George T. Morgan ¹ Lucas Low ¹ Arul Ramasamy ^1,2,3 Spyros D. Masouros ^1*

• ¹ Department of Bioengineering, Imperial College London, London, United Kingdom
• ² Academic Department of Military Trauma and Orthopaedics, Royal Centre for Defence Medicine, ICT Centre, Birmingham, United Kingdom
• ³ Trauma and Orthopaedics, Milton Keynes Hospital NHS Foundation Trust, Milton Keynes, United Kingdom

Fracture healing is a complex process which sometimes results in non-unions, leading to prolonged disability and high morbidity. Traditional methods of optimizing fracture treatments, such as in vitro benchtop testing and in vivo randomized controlled trials, face limitations, particularly in evaluating the entire healing process.
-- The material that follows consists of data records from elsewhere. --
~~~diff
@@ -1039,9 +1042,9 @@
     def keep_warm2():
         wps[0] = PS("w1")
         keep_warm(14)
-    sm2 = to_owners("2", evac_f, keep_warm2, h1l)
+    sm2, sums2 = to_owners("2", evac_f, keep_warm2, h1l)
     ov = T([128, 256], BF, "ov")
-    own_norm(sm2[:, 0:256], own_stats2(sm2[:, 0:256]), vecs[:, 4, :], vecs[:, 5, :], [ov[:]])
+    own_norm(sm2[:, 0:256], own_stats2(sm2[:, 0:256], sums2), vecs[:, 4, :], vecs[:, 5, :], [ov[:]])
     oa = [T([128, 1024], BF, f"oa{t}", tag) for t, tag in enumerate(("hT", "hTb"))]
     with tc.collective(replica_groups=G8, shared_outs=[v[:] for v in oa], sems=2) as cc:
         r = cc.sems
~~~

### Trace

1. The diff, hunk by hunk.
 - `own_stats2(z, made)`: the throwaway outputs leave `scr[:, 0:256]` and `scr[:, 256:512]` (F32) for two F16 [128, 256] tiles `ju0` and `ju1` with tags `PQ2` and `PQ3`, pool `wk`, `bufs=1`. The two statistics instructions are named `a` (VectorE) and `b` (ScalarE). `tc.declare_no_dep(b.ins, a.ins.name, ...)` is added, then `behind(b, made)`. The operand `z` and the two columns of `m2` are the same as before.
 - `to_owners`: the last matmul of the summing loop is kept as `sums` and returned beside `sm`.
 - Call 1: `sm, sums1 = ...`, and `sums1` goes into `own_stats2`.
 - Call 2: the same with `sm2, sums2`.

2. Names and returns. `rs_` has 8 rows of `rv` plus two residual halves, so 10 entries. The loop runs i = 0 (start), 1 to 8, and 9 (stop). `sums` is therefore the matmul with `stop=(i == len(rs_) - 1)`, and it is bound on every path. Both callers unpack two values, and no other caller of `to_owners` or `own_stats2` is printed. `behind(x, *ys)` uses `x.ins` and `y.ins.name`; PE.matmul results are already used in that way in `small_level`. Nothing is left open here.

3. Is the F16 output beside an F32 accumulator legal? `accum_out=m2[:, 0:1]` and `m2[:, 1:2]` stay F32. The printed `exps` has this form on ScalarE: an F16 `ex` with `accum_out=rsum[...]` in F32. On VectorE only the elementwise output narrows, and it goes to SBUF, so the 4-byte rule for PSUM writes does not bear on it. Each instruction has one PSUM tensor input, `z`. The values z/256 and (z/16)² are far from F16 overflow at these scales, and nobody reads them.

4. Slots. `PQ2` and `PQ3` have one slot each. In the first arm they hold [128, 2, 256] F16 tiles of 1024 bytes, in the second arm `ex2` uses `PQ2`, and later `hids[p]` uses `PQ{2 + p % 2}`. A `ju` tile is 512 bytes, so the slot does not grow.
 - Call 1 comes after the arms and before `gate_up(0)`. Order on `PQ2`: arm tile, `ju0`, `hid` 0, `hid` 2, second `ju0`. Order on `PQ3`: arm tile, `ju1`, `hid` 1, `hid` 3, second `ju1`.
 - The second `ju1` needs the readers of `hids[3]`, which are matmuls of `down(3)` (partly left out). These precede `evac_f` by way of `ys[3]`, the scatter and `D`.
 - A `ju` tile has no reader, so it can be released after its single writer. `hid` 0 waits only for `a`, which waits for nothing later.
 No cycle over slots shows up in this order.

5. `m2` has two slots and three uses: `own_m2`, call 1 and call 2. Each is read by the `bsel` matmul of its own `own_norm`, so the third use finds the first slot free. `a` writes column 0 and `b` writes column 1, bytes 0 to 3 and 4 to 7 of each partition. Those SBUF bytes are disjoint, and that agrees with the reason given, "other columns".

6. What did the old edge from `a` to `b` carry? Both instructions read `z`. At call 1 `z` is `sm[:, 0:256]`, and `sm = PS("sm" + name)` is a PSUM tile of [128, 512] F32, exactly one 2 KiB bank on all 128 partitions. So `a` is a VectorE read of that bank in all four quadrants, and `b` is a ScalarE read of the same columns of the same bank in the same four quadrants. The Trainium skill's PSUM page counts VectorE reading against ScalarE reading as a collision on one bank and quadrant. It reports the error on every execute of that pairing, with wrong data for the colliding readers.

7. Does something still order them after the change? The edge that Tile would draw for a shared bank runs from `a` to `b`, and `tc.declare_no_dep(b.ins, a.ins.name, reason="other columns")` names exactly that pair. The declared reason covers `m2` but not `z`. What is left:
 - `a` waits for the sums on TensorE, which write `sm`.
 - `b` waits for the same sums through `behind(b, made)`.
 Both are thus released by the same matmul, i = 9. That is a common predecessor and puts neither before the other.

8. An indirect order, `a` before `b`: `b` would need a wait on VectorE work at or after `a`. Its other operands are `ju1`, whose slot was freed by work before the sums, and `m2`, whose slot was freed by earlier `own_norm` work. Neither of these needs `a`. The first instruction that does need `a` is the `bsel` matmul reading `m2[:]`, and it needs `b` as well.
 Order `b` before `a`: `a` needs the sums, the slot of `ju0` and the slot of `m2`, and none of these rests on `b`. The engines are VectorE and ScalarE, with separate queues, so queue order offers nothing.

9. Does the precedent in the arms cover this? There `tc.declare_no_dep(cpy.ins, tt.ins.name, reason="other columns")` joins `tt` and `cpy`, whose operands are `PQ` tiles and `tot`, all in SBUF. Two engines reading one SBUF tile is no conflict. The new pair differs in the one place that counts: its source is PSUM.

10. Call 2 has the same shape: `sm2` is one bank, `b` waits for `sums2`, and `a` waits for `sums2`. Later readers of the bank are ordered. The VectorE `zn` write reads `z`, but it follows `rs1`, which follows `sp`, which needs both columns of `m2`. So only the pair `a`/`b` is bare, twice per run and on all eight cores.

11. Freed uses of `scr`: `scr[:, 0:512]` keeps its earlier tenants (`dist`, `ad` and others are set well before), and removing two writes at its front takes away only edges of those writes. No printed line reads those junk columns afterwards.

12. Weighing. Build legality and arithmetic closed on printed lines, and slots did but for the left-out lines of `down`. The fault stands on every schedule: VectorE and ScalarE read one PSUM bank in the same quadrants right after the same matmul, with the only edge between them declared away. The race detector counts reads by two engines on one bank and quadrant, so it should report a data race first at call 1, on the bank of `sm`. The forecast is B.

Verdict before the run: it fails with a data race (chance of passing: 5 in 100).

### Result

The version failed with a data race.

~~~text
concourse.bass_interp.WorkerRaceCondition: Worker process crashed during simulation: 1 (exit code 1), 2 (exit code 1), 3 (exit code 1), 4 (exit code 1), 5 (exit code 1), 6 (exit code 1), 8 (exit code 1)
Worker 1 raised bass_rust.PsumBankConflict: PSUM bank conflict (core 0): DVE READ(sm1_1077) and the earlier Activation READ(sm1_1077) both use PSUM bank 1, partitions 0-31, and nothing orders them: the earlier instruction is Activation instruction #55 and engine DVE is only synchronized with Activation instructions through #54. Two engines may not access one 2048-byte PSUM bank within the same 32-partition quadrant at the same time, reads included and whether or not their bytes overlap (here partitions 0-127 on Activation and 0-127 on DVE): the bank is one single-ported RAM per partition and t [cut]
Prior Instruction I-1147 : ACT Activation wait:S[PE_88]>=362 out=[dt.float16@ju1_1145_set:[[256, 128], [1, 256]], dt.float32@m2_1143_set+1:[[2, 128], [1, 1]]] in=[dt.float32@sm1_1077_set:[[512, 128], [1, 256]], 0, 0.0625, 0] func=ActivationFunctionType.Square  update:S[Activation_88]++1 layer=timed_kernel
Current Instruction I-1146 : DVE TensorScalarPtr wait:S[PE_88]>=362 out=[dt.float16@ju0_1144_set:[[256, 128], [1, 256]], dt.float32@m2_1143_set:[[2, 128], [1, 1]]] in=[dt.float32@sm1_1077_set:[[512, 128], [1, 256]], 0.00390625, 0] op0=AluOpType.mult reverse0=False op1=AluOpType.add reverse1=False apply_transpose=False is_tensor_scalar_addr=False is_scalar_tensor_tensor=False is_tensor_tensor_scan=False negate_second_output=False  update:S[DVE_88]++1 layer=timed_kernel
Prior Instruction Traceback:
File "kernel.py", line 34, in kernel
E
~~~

This study introduces a novel, strain-based fracture-healing algorithm designed to predict a wide range of healing outcomes, including both successful unions and non-unions. The algorithm uses principal strains as mechanical stimuli to simulate fracture healing in response to local mechanical environments within the callus region. The model demonstrates good agreement with experimental data from ovine metatarsal osteotomies across six fracture cases with varying gap widths and inter-fragmentary strains, replicates physiological bony growth patterns, and is independent of the initial callus geometry. This computational approach provides a framework for developing new fracture-fixation devices, aid in pre-surgical planning, and optimize rehabilitation strategies.